It has been two years since Derek Cianfrance emerged with his raw and intimate "Blue Valentine," and coming into TIFF with his latest effort, the filmmaker presented a movie that was bigger in every way possible. Running well over two hours with cast including Ryan Gosling, Bradley Cooper, Eva Mendes, Dane DeHaan, Ben Mendelsohn and more, "The Place Beyond the Pines" tells a tale that spans generations and makes great use of its New York State setting. To say that we loved it would be an understatement (read our review here), but it seems the director isn't done with long form storytelling just yet.

We sat down with Cianfrance in Toronto to talk about 'Pines' (and we'll have more from that discussion soon), but we couldn't help but ask what was next.

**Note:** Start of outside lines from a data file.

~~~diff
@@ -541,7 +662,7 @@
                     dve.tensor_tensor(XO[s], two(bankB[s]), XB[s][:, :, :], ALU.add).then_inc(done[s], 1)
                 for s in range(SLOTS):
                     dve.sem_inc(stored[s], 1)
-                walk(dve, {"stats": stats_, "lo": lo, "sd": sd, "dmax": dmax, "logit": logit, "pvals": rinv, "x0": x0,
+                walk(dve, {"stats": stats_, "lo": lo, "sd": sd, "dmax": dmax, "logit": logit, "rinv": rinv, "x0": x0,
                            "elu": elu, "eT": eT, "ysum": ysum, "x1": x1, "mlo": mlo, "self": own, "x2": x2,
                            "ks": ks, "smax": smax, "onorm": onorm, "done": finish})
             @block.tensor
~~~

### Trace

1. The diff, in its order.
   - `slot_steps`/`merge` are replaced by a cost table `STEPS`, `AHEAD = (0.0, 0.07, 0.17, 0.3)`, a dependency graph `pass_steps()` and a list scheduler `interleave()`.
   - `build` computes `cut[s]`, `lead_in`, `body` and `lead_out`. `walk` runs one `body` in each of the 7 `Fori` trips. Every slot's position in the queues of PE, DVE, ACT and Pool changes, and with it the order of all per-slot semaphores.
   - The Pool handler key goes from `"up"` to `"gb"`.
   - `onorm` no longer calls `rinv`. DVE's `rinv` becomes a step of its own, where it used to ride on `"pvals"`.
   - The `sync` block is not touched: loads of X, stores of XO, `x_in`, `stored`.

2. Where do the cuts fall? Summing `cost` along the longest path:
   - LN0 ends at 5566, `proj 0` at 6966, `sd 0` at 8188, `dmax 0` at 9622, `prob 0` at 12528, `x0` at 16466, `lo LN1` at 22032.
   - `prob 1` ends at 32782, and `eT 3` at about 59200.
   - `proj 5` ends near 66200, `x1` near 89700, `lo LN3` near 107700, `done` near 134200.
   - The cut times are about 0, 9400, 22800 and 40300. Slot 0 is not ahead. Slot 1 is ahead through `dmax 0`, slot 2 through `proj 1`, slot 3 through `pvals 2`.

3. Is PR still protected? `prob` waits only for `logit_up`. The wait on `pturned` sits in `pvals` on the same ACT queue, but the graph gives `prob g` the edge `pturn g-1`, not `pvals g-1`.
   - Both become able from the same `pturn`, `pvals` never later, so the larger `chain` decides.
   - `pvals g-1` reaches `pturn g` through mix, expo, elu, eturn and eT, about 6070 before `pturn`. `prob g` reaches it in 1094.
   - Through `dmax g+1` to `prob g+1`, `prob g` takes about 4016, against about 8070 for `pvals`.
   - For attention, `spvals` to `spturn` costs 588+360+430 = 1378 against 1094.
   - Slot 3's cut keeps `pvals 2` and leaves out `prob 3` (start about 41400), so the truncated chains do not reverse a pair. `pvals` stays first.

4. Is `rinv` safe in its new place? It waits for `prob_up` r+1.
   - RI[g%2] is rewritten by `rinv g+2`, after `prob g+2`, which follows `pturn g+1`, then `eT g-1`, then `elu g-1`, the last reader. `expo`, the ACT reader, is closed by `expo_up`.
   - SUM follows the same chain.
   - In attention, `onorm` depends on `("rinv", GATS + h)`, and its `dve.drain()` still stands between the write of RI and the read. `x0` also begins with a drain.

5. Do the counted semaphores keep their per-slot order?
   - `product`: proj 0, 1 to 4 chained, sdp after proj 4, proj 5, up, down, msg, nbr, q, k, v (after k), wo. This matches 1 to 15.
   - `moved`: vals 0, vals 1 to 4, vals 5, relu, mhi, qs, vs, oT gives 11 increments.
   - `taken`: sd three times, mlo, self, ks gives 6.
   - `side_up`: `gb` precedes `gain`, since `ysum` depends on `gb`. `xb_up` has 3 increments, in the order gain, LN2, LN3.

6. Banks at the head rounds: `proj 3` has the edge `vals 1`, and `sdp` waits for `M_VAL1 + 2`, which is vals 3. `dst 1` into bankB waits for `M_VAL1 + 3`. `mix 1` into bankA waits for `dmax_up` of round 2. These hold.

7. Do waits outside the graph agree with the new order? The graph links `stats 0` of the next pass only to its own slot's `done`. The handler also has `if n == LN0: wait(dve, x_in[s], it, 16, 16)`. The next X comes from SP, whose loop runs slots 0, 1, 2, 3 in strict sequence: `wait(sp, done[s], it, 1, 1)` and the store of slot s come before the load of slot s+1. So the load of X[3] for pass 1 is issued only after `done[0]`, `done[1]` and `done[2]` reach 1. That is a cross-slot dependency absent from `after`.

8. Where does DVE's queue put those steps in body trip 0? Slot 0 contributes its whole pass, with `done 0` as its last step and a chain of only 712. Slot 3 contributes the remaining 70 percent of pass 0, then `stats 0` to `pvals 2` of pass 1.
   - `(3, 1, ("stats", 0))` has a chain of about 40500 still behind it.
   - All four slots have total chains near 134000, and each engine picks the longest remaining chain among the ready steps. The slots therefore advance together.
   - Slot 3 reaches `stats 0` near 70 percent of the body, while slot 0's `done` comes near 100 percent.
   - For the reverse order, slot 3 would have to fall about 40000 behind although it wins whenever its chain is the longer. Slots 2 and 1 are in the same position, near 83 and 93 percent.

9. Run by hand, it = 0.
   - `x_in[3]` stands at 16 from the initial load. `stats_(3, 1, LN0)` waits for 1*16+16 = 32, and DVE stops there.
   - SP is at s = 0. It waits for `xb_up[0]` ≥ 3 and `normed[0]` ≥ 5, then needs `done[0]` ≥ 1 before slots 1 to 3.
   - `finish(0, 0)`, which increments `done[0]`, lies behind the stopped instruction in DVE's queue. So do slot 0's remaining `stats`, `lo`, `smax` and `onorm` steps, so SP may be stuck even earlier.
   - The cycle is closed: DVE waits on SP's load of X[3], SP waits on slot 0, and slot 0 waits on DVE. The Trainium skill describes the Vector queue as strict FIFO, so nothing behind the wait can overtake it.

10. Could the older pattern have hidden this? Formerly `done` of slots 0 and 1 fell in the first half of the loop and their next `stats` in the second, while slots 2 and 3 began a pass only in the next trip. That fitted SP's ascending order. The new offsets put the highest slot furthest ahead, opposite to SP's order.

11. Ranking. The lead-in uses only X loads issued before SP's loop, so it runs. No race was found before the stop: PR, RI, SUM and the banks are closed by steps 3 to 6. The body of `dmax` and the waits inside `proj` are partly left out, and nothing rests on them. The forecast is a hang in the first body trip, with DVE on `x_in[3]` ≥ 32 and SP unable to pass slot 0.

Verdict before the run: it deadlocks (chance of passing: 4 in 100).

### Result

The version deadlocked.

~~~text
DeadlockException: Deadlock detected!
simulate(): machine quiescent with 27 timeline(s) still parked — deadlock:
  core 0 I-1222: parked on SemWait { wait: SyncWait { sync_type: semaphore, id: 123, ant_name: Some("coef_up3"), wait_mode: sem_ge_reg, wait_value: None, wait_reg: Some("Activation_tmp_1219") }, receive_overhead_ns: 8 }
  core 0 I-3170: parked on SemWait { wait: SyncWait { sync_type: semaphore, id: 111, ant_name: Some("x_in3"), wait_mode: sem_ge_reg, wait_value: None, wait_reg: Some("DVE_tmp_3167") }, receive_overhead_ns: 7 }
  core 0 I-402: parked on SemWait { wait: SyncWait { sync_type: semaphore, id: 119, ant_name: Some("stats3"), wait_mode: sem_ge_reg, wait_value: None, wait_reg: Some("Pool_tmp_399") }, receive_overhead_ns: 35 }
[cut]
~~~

First announced almost two years ago, Cianfrance is tackling "Muscle," an adaptation of Sam Fussell's memoir for HBO that he's co-writing with the author, that tells the story of an Oxford graduate who moves to New York City, and in order to protect himself, spends four years fully consumed in the world of bodybuilding. And it's a tale Cianfrance believes is perfectly suited to the space that television allows.

"It's basically the urban retelling of the boy who got sand kicked in his face," Cianfrance said about the broad scope of the story. He continues. "One of the bad things about being a filmmaker, about being me, is I can hardly read a book anymore because every time I read something I have a poaching mentality, like 'Oh can this be a movie?' You know so it almost hurts with music now too. Because I listen to a song and like, 'Skip, it's not a movie song,' you know what I mean? You just can't enjoy it. So, 'Muscle' is one of the few things I've ever read that when I read it I was like I have to make that into a movie. Because it deals with the themes that I'm [interested in]....male anxiety, it's about this masculine identity and reinvention [and] transformation of character. I tried you know to make a movie out of it but then I soon realized that I could never make a film out of this because first off I would have to resort to special effects, there's no way I could have a guy go from me to Arnold Schwarzenegger. To do that in nine weeks [on a movie shoot]. But if I could do that over the course of five years in a TV show it could be great."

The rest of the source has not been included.